El cuidado del cuerpo a través de la hidroterapia tiene su primera época dorada en la antigüedad griega y romana; así lo indican tanto la documentación escrita como los abundantes vestigios que esas culturas han dejado en diferentes lugares de la cuenca mediterránea.
En Roma, el uso público del agua tuvo una dimensión eminentemente social -además de higiénica- que progresivamente fue adquiriendo otros significados: curación, ocio, juego, descanso, recuperación y mantenimiento de la salud. La importancia de los baños públicos en la cultura romana fue incuestionable.
En los establecimientos de baños, la higiene y la limpieza primaban en la escala de finalidades. También desarrollaban una función social: eran centros de socialización fundamentalmente ya que era uno de los lugares en donde se centraba la vida de la comunidad (Espinosa Ruiz, U y López Domech, R (1997). En ellos la gente podía encontrar un ambiente propicio para la convivencia, las relaciones e incluso la cultura.
El edificio de baños servía además para "ocupar el tiempo libre en la ciudad", el tiempo del placer. Paul Veyne (1987) llega a señalar que "... el baño no era una práctica dehigiene sino un placer complejo...". Esto propició la aparición de diferentes tipos de "termas" y entre ellas: las "termas terapéuticas" o balnearios de aguas termales, que además poseían un fuerte significado simbólico-sagrado. Las aguas calientes poseían propiedades curativas y connotaciones mágicas por lo que en ciertos lugares se creía que en ellas moraba la divinidad y así se prescindía de construcciones complejas de las termas higiénicas para no modificar su carácter simbólico. En otros lugares, por el contrario se las dotaba de construcciones que trataban de imitar modelos arquitectónicos de edificios sagrados.

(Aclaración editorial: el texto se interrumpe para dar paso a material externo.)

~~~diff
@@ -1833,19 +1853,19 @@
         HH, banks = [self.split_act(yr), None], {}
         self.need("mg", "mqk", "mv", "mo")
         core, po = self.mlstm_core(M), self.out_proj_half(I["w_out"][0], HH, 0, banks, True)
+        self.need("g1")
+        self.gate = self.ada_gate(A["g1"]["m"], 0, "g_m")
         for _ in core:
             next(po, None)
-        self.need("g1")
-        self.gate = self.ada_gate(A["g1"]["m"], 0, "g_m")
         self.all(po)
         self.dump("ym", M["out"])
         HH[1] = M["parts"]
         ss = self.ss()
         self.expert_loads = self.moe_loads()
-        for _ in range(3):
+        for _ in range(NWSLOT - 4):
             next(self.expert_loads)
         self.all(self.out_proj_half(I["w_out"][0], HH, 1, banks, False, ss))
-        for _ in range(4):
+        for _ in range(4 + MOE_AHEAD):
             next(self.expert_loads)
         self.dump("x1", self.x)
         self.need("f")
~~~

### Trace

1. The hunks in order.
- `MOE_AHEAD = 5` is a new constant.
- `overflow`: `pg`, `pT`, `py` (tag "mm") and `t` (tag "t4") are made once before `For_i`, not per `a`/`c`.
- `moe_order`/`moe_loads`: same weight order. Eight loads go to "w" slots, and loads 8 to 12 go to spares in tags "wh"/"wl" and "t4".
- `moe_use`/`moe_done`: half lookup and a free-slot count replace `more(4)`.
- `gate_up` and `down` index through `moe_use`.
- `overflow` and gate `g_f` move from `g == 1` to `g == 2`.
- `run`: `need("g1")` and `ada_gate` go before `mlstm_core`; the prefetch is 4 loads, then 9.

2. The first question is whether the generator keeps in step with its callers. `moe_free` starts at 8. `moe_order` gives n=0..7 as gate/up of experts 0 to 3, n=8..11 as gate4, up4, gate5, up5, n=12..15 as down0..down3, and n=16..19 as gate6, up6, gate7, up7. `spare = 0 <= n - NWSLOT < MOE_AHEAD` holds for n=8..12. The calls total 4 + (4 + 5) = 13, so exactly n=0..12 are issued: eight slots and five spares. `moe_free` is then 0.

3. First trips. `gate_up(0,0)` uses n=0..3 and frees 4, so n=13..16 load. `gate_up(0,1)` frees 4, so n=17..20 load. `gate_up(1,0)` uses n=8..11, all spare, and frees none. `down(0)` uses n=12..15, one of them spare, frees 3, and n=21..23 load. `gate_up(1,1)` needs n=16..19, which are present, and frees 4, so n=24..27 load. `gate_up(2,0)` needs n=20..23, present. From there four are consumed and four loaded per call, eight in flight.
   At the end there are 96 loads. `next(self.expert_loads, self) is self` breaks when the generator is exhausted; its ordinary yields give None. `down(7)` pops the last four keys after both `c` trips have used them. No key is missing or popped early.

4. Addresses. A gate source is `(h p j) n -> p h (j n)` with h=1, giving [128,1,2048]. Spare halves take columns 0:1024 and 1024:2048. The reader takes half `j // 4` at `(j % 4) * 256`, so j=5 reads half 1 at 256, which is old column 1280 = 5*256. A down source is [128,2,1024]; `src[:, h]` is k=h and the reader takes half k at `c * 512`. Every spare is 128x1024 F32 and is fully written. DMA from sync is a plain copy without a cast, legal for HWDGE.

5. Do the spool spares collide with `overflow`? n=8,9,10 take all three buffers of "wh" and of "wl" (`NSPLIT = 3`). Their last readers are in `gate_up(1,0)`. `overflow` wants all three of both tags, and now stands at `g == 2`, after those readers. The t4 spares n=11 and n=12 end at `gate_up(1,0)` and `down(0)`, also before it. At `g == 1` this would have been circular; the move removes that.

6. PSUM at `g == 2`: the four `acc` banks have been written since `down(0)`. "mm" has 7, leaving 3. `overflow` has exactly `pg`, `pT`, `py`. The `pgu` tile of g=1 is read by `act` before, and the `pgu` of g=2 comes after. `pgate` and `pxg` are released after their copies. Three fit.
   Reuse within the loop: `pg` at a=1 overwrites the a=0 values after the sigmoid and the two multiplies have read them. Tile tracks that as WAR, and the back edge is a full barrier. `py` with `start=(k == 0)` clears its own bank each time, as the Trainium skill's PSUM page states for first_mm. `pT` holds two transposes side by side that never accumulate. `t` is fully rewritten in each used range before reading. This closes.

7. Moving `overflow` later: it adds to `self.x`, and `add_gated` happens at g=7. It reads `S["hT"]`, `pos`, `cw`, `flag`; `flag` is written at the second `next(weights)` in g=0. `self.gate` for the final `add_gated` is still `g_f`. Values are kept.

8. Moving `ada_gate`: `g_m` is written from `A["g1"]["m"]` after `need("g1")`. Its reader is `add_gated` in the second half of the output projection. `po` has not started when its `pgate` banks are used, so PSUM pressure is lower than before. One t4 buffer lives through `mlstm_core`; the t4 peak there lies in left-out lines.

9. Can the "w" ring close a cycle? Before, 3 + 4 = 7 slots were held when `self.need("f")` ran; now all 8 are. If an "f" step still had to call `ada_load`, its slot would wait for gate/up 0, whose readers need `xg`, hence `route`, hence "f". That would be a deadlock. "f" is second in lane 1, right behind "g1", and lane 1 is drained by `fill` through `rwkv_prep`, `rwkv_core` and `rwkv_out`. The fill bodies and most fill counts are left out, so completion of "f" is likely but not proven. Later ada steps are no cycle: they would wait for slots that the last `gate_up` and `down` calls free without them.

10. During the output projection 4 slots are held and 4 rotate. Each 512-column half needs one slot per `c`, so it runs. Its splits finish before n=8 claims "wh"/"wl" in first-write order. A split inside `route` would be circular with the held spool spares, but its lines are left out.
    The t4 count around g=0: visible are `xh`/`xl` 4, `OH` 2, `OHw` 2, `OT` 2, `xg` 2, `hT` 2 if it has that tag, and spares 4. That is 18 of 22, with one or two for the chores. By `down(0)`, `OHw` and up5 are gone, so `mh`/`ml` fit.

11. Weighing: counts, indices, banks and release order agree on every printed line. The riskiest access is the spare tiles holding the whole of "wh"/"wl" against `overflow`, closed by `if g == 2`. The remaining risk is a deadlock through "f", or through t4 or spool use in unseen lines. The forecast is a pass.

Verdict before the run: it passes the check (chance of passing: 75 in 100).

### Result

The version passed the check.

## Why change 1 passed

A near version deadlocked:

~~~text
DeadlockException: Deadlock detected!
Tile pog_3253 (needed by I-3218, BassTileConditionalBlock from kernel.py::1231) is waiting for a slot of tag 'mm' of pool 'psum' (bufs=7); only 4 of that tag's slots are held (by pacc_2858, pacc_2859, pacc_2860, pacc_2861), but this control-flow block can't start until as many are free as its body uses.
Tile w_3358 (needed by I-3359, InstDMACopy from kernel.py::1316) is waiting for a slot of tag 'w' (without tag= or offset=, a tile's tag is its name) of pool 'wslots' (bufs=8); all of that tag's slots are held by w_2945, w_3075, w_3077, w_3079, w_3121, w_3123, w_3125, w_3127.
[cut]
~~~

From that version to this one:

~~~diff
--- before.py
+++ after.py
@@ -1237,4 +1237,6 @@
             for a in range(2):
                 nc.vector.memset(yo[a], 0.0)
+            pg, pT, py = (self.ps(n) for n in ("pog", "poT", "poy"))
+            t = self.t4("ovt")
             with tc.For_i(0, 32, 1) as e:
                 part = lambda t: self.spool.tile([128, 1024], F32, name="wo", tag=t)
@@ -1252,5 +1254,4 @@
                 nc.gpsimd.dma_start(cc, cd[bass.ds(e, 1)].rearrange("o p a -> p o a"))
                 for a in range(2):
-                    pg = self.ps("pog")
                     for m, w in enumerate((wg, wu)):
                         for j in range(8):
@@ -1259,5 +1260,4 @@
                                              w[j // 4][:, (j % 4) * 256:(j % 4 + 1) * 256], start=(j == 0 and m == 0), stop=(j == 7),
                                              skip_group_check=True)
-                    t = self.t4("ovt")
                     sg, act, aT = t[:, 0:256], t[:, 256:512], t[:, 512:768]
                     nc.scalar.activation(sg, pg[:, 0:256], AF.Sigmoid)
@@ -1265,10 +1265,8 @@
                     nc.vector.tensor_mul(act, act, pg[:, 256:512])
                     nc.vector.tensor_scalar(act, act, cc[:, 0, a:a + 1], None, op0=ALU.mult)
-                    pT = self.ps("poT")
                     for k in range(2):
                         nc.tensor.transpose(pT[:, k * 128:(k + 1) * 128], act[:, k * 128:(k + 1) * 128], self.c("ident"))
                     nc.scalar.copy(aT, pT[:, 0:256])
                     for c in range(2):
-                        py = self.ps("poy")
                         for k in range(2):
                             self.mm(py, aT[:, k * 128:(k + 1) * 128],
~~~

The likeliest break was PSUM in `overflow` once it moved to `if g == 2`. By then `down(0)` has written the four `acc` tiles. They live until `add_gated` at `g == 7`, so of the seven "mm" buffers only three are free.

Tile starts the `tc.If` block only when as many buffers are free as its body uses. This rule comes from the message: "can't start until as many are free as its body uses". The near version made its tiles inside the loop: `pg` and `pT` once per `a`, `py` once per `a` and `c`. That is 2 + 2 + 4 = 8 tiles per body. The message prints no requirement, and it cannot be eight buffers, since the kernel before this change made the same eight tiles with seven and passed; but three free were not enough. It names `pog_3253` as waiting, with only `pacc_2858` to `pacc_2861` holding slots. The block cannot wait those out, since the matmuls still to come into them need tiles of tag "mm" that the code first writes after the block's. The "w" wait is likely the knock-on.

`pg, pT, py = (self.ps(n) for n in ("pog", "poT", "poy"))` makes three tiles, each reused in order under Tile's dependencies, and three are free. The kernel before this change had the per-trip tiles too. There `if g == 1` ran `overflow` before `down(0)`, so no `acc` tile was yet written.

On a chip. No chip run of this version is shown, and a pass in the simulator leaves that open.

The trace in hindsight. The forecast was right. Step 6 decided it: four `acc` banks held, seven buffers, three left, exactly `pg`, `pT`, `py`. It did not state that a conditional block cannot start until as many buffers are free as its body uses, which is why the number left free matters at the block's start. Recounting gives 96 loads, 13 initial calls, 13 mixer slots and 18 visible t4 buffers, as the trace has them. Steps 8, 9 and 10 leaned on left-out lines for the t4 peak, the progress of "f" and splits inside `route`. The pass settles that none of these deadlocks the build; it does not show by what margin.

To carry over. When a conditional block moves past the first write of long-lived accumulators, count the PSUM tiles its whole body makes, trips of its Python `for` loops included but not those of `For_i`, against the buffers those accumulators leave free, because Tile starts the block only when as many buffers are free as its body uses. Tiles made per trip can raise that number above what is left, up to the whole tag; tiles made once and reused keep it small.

Algo muy significativo eran los "complejos termales" como el de Baias, también llamados "villas termales" o "villas del agua". Su función principal era el tratamiento de las dolencias físicas a base de aguas termales y mineromedicinales, lo cual se complementaba con diferentes actividades de tiempo libre. A ellos se desplazaba la nobleza romana. Eran espacios complejos, consistentes en varias estancias en torno a la zona de baños: jardines, gimnasios, sala de masajes, de descanso, bibliotecas...
A partir del S.XII comenzó un período de decadencia en el uso de las aguas termales, aunque su función curativa no pasó desapercibida en ningún momento. Tampoco lo hizo su función lúdica; el Poggio" (secretario apostólico de Juan XXIII) escribió sobre la ciudad de Baden (en Centroeuropa), describiendo el espacio destinado a baños de esta forma: "…Estoy convencido de que estos parajes han visto nacer al primer hombre… porque se trata efectivamente del jardín de las delicias. Y si el placer puede hacer hermosa la vida, no veo que aquí falte nada para alcanzar la perfección de un placer consumado en todos sus aspectos".